Para o setor de marketing, o uso de dados para publicidade e personalização de campanhas será escrutinado com maior rigor. A decisão da ANPD contra a Meta serve como um precedente importante, indicando que o treinamento de modelos de IA com dados pessoais requer atenção especial à base legal e aos direitos dos titulares. Empresas que dependem de dados de clientes para estratégias de CRM e performance de marketing precisarão garantir que a coleta, o tratamento e o compartilhamento desses dados estejam em total conformidade com a LGPD.

No setor financeiro, a LGPD continua a ser um pilar fundamental, especialmente com o avanço do Open Finance. A troca de dados entre instituições financeiras, embora regulada por normativos específicos, deve sempre observar os princípios e requisitos da LGPD, garantindo a privacidade e a segurança das informações dos clientes.
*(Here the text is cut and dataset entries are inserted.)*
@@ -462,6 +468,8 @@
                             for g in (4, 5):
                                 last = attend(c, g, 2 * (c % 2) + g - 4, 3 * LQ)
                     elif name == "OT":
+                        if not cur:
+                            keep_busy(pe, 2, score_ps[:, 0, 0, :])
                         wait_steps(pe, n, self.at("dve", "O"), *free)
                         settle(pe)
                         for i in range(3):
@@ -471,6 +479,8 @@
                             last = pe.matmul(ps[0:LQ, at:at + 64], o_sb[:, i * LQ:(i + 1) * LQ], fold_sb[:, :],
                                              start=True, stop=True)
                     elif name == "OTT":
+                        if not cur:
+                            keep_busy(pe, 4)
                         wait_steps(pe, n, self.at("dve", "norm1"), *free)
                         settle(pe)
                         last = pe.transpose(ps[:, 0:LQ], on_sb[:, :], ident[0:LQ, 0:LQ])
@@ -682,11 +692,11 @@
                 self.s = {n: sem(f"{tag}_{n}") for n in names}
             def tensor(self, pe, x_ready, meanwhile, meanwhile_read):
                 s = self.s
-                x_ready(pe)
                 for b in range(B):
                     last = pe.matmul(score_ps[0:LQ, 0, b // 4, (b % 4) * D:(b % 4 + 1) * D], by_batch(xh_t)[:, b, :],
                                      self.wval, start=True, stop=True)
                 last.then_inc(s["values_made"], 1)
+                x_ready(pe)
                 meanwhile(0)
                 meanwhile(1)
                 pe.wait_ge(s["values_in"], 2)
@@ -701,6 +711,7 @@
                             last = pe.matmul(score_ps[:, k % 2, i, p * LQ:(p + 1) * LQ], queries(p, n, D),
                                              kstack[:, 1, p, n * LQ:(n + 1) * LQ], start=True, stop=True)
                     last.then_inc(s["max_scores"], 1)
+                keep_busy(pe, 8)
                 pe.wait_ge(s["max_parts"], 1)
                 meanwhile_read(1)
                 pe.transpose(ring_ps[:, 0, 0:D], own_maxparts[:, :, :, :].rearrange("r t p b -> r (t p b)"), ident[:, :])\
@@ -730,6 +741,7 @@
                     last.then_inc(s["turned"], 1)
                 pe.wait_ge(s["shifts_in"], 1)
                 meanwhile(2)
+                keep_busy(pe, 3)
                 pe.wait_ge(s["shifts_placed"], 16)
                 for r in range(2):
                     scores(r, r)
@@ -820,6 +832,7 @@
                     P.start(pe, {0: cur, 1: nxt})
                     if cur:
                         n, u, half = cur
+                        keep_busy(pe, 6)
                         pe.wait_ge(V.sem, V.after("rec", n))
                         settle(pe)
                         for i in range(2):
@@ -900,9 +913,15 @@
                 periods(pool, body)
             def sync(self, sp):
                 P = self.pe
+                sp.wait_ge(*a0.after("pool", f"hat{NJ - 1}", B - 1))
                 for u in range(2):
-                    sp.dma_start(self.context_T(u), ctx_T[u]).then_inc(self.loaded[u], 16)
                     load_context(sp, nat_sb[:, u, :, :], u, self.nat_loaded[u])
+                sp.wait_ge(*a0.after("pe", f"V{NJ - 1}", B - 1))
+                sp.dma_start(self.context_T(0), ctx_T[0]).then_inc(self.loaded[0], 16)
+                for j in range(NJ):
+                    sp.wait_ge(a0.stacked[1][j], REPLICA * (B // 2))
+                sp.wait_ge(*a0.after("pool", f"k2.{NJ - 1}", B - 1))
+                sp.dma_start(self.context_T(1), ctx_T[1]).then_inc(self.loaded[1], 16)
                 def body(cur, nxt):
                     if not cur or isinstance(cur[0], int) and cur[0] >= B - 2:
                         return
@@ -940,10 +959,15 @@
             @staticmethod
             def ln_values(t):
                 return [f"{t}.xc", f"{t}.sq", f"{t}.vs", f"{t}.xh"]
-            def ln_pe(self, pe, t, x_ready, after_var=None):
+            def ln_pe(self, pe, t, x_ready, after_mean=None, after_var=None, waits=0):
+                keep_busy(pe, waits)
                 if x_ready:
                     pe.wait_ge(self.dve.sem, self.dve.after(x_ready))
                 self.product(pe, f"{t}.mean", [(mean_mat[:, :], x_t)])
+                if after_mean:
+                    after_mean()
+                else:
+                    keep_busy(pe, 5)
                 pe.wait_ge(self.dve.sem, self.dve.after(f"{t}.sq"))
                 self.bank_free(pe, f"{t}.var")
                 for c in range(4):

A fiscalização mais ativa da ANPD pode levar a revisões nos protocolos de compartilhamento de dados e na gestão de consentimentos.

Para o setor de tecnologia, a conformidade da infraestrutura de dados e dos softwares utilizados passa a ser ainda mais crítica. A implementação de medidas de segurança robustas, a realização de avaliações de impacto à proteção de dados e a garantia de que os sistemas suportam os direitos dos titulares (acesso, correção, exclusão) são investimentos essenciais para mitigar riscos.

O acordo de equivalência com a União Europeia, por sua vez, é um facilitador para empresas brasileiras que buscam expandir ou manter operações no bloco europeu. No entanto, essa facilitação vem com a expectativa de que a conformidade com a LGPD seja mantida em alto nível, pois qualquer falha pode impactar negativamente a reputação e a capacidade de operar internacionalmente.

O que monitorar e próximos passos

Empresas devem monitorar continuamente as novas diretrizes e interpretações da ANPD, que podem surgir em forma de regulamentos adicionais, guias ou decisões em casos específicos. Acompanhar os precedentes de fiscalização será crucial para entender a aplicação prática da LGPD.

É fundamental investir na capacitação e na estrutura do Encarregado de Dados (DPO), garantindo que este profissional tenha os recursos e a autonomia necessários para desempenhar suas funções. Auditorias regulares de conformidade, tanto internas quanto externas, devem ser realizadas para identificar e corrigir eventuais lacunas nas políticas e processos de proteção de dados. A revisão e atualização dos termos de uso, políticas de privacidade e mecanismos de consentimento são passos imediatos e necessários.

Em um cenário onde a proteção de dados se torna cada vez mais um diferencial competitivo e um requisito para operar globalmente, a proatividade na conformidade com a LGPD não é apenas uma obrigação legal, mas uma estratégia de negócio essencial.